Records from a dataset
★ ★ ★
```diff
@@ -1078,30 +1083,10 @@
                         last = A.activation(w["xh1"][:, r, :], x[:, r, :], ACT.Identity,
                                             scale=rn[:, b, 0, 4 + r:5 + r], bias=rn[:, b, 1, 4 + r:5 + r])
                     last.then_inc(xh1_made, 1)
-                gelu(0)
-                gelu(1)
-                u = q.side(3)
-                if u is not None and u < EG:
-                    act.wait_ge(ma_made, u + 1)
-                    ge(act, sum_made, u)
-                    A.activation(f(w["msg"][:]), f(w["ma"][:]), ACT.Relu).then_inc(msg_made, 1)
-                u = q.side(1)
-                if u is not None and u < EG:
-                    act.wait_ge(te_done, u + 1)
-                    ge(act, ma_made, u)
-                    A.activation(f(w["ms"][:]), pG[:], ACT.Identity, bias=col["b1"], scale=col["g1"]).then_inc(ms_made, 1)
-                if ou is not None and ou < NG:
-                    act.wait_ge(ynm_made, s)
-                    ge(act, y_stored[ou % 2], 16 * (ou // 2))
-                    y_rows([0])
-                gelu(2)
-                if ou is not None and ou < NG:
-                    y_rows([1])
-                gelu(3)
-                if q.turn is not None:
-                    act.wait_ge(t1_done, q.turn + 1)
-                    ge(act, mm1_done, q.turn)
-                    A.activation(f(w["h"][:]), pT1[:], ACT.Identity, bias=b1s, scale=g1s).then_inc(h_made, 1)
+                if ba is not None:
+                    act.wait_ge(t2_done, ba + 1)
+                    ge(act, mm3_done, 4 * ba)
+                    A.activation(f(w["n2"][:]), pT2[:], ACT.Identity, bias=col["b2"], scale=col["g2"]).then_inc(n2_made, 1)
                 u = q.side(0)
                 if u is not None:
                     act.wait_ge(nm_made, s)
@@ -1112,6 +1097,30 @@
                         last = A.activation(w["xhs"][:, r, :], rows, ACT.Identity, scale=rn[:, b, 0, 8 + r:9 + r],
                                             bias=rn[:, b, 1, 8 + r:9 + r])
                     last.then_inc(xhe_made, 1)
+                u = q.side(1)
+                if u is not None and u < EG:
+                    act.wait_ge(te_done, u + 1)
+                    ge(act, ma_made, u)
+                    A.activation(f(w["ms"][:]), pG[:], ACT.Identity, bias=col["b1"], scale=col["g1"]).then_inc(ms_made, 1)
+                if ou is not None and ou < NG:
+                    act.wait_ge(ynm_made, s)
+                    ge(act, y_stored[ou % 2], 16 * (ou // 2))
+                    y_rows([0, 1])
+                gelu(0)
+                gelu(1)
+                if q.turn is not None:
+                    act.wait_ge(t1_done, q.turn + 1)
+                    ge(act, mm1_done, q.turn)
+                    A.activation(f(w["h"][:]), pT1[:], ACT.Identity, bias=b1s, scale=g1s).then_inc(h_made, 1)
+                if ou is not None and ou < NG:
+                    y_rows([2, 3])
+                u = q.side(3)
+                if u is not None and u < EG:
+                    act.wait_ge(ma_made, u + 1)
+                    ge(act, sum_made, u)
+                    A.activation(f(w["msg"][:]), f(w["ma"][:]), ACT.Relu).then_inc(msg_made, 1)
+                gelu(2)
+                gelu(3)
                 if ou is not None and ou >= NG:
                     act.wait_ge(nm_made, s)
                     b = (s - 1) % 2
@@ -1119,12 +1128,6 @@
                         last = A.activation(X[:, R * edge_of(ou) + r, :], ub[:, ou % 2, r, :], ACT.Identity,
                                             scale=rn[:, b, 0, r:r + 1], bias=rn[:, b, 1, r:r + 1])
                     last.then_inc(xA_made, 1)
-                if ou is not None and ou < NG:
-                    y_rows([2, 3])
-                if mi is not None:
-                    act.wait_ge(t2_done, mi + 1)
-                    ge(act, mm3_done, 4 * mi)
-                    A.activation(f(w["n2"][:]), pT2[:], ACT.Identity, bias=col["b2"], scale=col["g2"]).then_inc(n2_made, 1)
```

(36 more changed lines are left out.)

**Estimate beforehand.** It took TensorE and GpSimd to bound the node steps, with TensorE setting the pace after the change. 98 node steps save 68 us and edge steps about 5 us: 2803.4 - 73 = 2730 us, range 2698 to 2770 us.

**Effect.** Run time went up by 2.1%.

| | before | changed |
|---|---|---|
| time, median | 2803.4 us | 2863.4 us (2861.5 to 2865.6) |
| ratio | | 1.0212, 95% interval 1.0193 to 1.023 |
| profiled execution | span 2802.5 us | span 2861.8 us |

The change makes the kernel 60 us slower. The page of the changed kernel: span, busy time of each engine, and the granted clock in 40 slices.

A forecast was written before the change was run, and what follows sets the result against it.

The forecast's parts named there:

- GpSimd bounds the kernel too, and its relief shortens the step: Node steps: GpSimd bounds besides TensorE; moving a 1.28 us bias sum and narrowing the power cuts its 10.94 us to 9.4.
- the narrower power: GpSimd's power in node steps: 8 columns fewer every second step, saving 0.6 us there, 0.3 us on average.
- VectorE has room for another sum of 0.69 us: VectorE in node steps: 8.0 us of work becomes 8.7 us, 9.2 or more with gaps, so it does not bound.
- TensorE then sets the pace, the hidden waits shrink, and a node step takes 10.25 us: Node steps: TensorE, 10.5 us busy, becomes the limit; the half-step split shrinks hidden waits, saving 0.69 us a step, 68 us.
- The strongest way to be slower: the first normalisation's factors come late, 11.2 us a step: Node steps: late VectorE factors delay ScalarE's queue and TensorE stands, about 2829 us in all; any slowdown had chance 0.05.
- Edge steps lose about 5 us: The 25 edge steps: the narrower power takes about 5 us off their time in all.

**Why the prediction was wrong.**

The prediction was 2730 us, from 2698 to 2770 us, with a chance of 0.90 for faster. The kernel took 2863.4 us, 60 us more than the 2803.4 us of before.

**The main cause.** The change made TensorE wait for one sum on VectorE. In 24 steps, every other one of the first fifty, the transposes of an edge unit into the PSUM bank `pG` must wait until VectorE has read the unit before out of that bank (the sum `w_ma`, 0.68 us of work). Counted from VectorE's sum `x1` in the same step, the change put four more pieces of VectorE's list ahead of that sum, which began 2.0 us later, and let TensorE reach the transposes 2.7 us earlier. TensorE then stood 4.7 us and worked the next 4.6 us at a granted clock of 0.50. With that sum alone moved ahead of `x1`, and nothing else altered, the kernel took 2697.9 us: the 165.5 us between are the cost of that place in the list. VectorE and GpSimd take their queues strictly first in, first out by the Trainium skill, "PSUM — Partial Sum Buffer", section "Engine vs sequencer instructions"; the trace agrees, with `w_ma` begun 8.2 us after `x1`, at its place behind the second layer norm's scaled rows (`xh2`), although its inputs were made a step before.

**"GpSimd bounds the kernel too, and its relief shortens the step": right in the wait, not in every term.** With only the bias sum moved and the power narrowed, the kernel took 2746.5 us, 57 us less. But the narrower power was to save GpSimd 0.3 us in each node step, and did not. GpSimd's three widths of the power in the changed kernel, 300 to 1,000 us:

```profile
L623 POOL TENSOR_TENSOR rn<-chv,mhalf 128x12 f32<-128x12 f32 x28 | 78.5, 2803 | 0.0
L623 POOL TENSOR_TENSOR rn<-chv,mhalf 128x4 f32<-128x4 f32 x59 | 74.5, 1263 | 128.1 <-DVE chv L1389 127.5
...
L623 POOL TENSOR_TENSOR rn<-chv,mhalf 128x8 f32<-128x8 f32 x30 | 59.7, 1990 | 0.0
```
★ ★ ★
Work instructions
Write the records out again. Keep every line exactly as it is.

Reply
```diff
@@ -1078,30 +1083,10 @@
                         last = A.activation(w["xh1"][:, r, :], x[:, r, :], ACT.Identity,
                                             scale=rn[:, b, 0, 4 + r:5 + r], bias=rn[:, b, 1, 4 + r:5 + r])
                     last.then_inc(xh1_made, 1)
-                gelu(0)
-                gelu(1)
-                u = q.side(3)
-                if u is not None and u < EG:
-                    act.wait_ge(ma_made, u + 1)
-                    ge(act, sum_made, u)
-                    A.activation(f(w["msg"][:]), f(w["ma"][:]), ACT.Relu).then_inc(msg_made, 1)
-                u = q.side(1)
-                if u is not None and u < EG:
-                    act.wait_ge(te_done, u + 1)
-                    ge(act, ma_made, u)
-                    A.activation(f(w["ms"][:]), pG[:], ACT.Identity, bias=col["b1"], scale=col["g1"]).then_inc(ms_made, 1)
-                if ou is not None and ou < NG:
-                    act.wait_ge(ynm_made, s)
-                    ge(act, y_stored[ou % 2], 16 * (ou // 2))
-                    y_rows([0])
-                gelu(2)
-                if ou is not None and ou < NG:
-                    y_rows([1])
-                gelu(3)
-                if q.turn is not None:
-                    act.wait_ge(t1_done, q.turn + 1)
-                    ge(act, mm1_done, q.turn)
-                    A.activation(f(w["h"][:]), pT1[:], ACT.Identity, bias=b1s, scale=g1s).then_inc(h_made, 1)
+                if ba is not None:
+                    act.wait_ge(t2_done, ba + 1)
+                    ge(act, mm3_done, 4 * ba)
+                    A.activation(f(w["n2"][:]), pT2[:], ACT.Identity, bias=col["b2"], scale=col["g2"]).then_inc(n2_made, 1)
                 u = q.side(0)
                 if u is not None:
                     act.wait_ge(nm_made, s)
@@ -1112,6 +1097,30 @@
                         last = A.activation(w["xhs"][:, r, :], rows, ACT.Identity, scale=rn[:, b, 0, 8 + r:9 + r],
                                             bias=rn[:, b, 1, 8 + r:9 + r])
                     last.then_inc(xhe_made, 1)
+                u = q.side(1)
+                if u is not None and u < EG:
+                    act.wait_ge(te_done, u + 1)
+                    ge(act, ma_made, u)
+                    A.activation(f(w["ms"][:]), pG[:], ACT.Identity, bias=col["b1"], scale=col["g1"]).then_inc(ms_made, 1)
+                if ou is not None and ou < NG:
+                    act.wait_ge(ynm_made, s)
+                    ge(act, y_stored[ou % 2], 16 * (ou // 2))
+                    y_rows([0, 1])
+                gelu(0)
+                gelu(1)
+                if q.turn is not None:
+                    act.wait_ge(t1_done, q.turn + 1)
+                    ge(act, mm1_done, q.turn)
+                    A.activation(f(w["h"][:]), pT1[:], ACT.Identity, bias=b1s, scale=g1s).then_inc(h_made, 1)
+                if ou is not None and ou < NG:
+                    y_rows([2, 3])
+                u = q.side(3)
+                if u is not None and u < EG:
+                    act.wait_ge(ma_made, u + 1)
+                    ge(act, sum_made, u)
+                    A.activation(f(w["msg"][:]), f(w["ma"][:]), ACT.Relu).then_inc(msg_made, 1)
+                gelu(2)
+                gelu(3)
                 if ou is not None and ou >= NG:
                     act.wait_ge(nm_made, s)
                     b = (s - 1) % 2
@@ -1119,12 +1128,6 @@
                         last = A.activation(X[:, R * edge_of(ou) + r, :], ub[:, ou % 2, r, :], ACT.Identity,
                                             scale=rn[:, b, 0, r:r + 1], bias=rn[:, b, 1, r:r + 1])
                     last.then_inc(xA_made, 1)
-                if ou is not None and ou < NG:
-                    y_rows([2, 3])
-                if mi is not None:
-                    act.wait_ge(t2_done, mi + 1)
-                    ge(act, mm3_done, 4 * mi)
-                    A.activation(f(w["n2"][:]), pT2[:], ACT.Identity, bias=col["b2"], scale=col["g2"]).then_inc(n2_made, 1)
```

(36 more changed lines are left out.)

**Estimate beforehand.** It took TensorE and GpSimd to bound the node steps, with TensorE setting the pace after the change. 98 node steps save 68 us and edge steps about 5 us: 2803.4 - 73 = 2730 us, range 2698 to 2770 us.

**Effect.** Run time went up by 2.1%.

| | before | changed |
|---|---|---|
| time, median | 2803.4 us | 2863.4 us (2861.5 to 2865.6) |
| ratio | | 1.0212, 95% interval 1.0193 to 1.023 |
| profiled execution | span 2802.5 us | span 2861.8 us |

The change makes the kernel 60 us slower. The page of the changed kernel: span, busy time of each engine, and the granted clock in 40 slices.

A forecast was written before the change was run, and what follows sets the result against it.

The forecast's parts named there:

- GpSimd bounds the kernel too, and its relief shortens the step: Node steps: GpSimd bounds besides TensorE; moving a 1.28 us bias sum and narrowing the power cuts its 10.94 us to 9.4.
- the narrower power: GpSimd's power in node steps: 8 columns fewer every second step, saving 0.6 us there, 0.3 us on average.
- VectorE has room for another sum of 0.69 us: VectorE in node steps: 8.0 us of work becomes 8.7 us, 9.2 or more with gaps, so it does not bound.
- TensorE then sets the pace, the hidden waits shrink, and a node step takes 10.25 us: Node steps: TensorE, 10.5 us busy, becomes the limit; the half-step split shrinks hidden waits, saving 0.69 us a step, 68 us.
- The strongest way to be slower: the first normalisation's factors come late, 11.2 us a step: Node steps: late VectorE factors delay ScalarE's queue and TensorE stands, about 2829 us in all; any slowdown had chance 0.05.
- Edge steps lose about 5 us: The 25 edge steps: the narrower power takes about 5 us off their time in all.

**Why the prediction was wrong.**

The prediction was 2730 us, from 2698 to 2770 us, with a chance of 0.90 for faster. The kernel took 2863.4 us, 60 us more than the 2803.4 us of before.

**The main cause.** The change made TensorE wait for one sum on VectorE. In 24 steps, every other one of the first fifty, the transposes of an edge unit into the PSUM bank `pG` must wait until VectorE has read the unit before out of that bank (the sum `w_ma`, 0.68 us of work). Counted from VectorE's sum `x1` in the same step, the change put four more pieces of VectorE's list ahead of that sum, which began 2.0 us later, and let TensorE reach the transposes 2.7 us earlier. TensorE then stood 4.7 us and worked the next 4.6 us at a granted clock of 0.50. With that sum alone moved ahead of `x1`, and nothing else altered, the kernel took 2697.9 us: the 165.5 us between are the cost of that place in the list. VectorE and GpSimd take their queues strictly first in, first out by the Trainium skill, "PSUM — Partial Sum Buffer", section "Engine vs sequencer instructions"; the trace agrees, with `w_ma` begun 8.2 us after `x1`, at its place behind the second layer norm's scaled rows (`xh2`), although its inputs were made a step before.

**"GpSimd bounds the kernel too, and its relief shortens the step": right in the wait, not in every term.** With only the bias sum moved and the power narrowed, the kernel took 2746.5 us, 57 us less. But the narrower power was to save GpSimd 0.3 us in each node step, and did not. GpSimd's three widths of the power in the changed kernel, 300 to 1,000 us:

```profile
L623 POOL TENSOR_TENSOR rn<-chv,mhalf 128x12 f32<-128x12 f32 x28 | 78.5, 2803 | 0.0
L623 POOL TENSOR_TENSOR rn<-chv,mhalf 128x4 f32<-128x4 f32 x59 | 74.5, 1263 | 128.1 <-DVE chv L1389 127.5
...
L623 POOL TENSOR_TENSOR rn<-chv,mhalf 128x8 f32<-128x8 f32 x30 | 59.7, 1990 | 0.0
```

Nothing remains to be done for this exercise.